Twee andere, bij ons vrij goed ingeburgerde groenten zijn okra’s en kousenband, vaak in één adem genoemd en vooral inheems in India, Indonesië, Afrika en Midden-Amerika. Okra’s worden omwille van hun vorm dikwijls lady fingers genoemd. De plant groeit in tropische en warme streken en brengt langwerpige, harige, zachte groene peulen voort, met kleine zaadlijsten gevuld. Okra’s worden vaak gebruikt in stoofpotten en soepen, zoals in de beroemde gumbo uit de creoolse keuken, en hebben een lichtbittere smaak die op die van aubergines gelijkt. Als ze lang worden bereid worden ze slijmerig, vandaar dat ze vaak als bindmiddel in soepen en stoverijen worden verwerkt. Maar ook gepaneerd en gefrituurd of als beignets worden okra’s gesmaakt. Wereldwijd wordt aangeraden om geen ijzeren kookpotten te gebruiken, omdat okra’s in contact met ijzer hun kleur verliezen en zwart kleuren.

De kousenband, met een naam die tot de verbeelding spreekt, behoort tot de familie van de peulvruchten en is een ‘uitgerokken’ versie van onze prinsessenboon. De bonen groeien aan een klimplant die tot vijf meter hoog kan worden. Hij is inheems in de Aziatische tropen, maar is net als de okra ook in de Caribische keukens zeer geliefd. Tegenwoordig wordt de groente ook bij ons in serres en in warme streken als California gekweekt. Kousenband is 30 tot 80 centimeter lang en smaakt zoals prinsessenbonen. Ook het gebruik is hetzelfde. In India en Indonesië worden ze net als okra’s vaak in kruidige vleesstoofpotten verwerkt.

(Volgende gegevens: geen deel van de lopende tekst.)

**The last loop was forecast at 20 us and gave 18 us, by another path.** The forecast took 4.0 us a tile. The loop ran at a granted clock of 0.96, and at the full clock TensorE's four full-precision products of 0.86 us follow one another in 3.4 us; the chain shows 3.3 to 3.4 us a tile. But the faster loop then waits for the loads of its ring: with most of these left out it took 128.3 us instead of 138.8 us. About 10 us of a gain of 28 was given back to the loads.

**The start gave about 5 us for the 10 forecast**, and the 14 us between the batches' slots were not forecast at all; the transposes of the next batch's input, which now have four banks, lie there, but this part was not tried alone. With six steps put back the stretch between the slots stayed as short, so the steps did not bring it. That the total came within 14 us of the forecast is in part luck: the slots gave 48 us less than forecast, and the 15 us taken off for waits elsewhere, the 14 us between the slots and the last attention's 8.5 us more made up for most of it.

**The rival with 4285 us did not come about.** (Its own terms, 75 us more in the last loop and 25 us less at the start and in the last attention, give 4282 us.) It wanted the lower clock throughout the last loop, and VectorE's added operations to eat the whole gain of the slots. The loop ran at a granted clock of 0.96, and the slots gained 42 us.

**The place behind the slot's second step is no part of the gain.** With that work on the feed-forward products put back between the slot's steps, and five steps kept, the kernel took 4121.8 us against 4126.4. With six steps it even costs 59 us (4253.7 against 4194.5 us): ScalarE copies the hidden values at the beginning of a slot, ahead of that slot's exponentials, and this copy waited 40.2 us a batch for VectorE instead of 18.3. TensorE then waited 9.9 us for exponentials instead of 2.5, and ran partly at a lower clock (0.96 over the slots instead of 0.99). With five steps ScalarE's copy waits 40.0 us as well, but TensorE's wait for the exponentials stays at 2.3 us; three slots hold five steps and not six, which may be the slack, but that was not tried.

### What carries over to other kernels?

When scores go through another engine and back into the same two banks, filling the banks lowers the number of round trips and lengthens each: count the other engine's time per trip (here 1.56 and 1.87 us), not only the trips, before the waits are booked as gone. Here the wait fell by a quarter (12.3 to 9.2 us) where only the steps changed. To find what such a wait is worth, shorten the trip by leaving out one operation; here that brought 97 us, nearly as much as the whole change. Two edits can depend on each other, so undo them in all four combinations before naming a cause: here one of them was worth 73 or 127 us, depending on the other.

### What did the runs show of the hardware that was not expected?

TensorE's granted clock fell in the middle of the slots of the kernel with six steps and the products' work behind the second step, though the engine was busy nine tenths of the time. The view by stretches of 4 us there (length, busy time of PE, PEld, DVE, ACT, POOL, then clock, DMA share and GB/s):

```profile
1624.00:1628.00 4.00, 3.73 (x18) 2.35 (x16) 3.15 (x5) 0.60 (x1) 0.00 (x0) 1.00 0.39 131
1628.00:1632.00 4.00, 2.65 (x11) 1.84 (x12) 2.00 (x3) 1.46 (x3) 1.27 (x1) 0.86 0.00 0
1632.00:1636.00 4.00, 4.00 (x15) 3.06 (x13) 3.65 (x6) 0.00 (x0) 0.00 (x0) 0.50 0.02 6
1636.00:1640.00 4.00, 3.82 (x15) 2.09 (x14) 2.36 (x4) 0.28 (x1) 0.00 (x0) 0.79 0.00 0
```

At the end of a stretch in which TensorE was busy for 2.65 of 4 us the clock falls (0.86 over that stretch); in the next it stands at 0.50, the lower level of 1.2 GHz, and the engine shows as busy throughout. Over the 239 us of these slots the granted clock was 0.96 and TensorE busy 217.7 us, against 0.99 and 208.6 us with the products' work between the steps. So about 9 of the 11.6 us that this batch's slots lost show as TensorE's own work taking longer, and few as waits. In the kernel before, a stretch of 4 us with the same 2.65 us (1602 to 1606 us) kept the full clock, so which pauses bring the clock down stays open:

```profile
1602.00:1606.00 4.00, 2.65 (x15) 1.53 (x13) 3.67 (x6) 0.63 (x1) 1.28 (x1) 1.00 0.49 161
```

Een heel andere maar niet minder gebruikte groente zijn bamboescheuten. Het zijn de jonge scheuten van een vaste tropenplant die inheems is in Azië en daar bijzonder snel en krachtig groeit. Uit de Tweede Wereldoorlog dateren verhalen over Japanse martelpraktijken waarbij gevangenen aan de grond werden vastgeketend op een bamboeveld. ’s Nachts doorboorde de schietende bamboe hun lichamen en stierven de ongelukkigen een pijnlijke dood. Anderen vertellen dat men het gekraak van groeiende bamboescheuten kan horen. In de keuken, vooral de Chinese en Japanse, gedragen bamboescheuten zich minder gewelddadig. De geschilde kegelvormige scheuten hebben een beige kleur en zijn maximaal 5 op 12 centimeter groot. Het vaakst worden ze gekookt en ingemaakt in azijn of eigen vocht in blik verkocht, maar wie ooit verse bamboescheuten kocht, weet dat ze enkel in de lente en zomer verkrijgbaar zijn, dat ze, ongeschild, scherpe haren hebben en dat ze rauw oneetbaar zijn omdat ze gifstoffen bevatten. Alleen het binnenste zachte gedeelte, vergelijkbaar met palmharten, is bruikbaar. Gekookte bamboescheuten worden vooral gebakken of gestoofd bij vis en vlees geserveerd.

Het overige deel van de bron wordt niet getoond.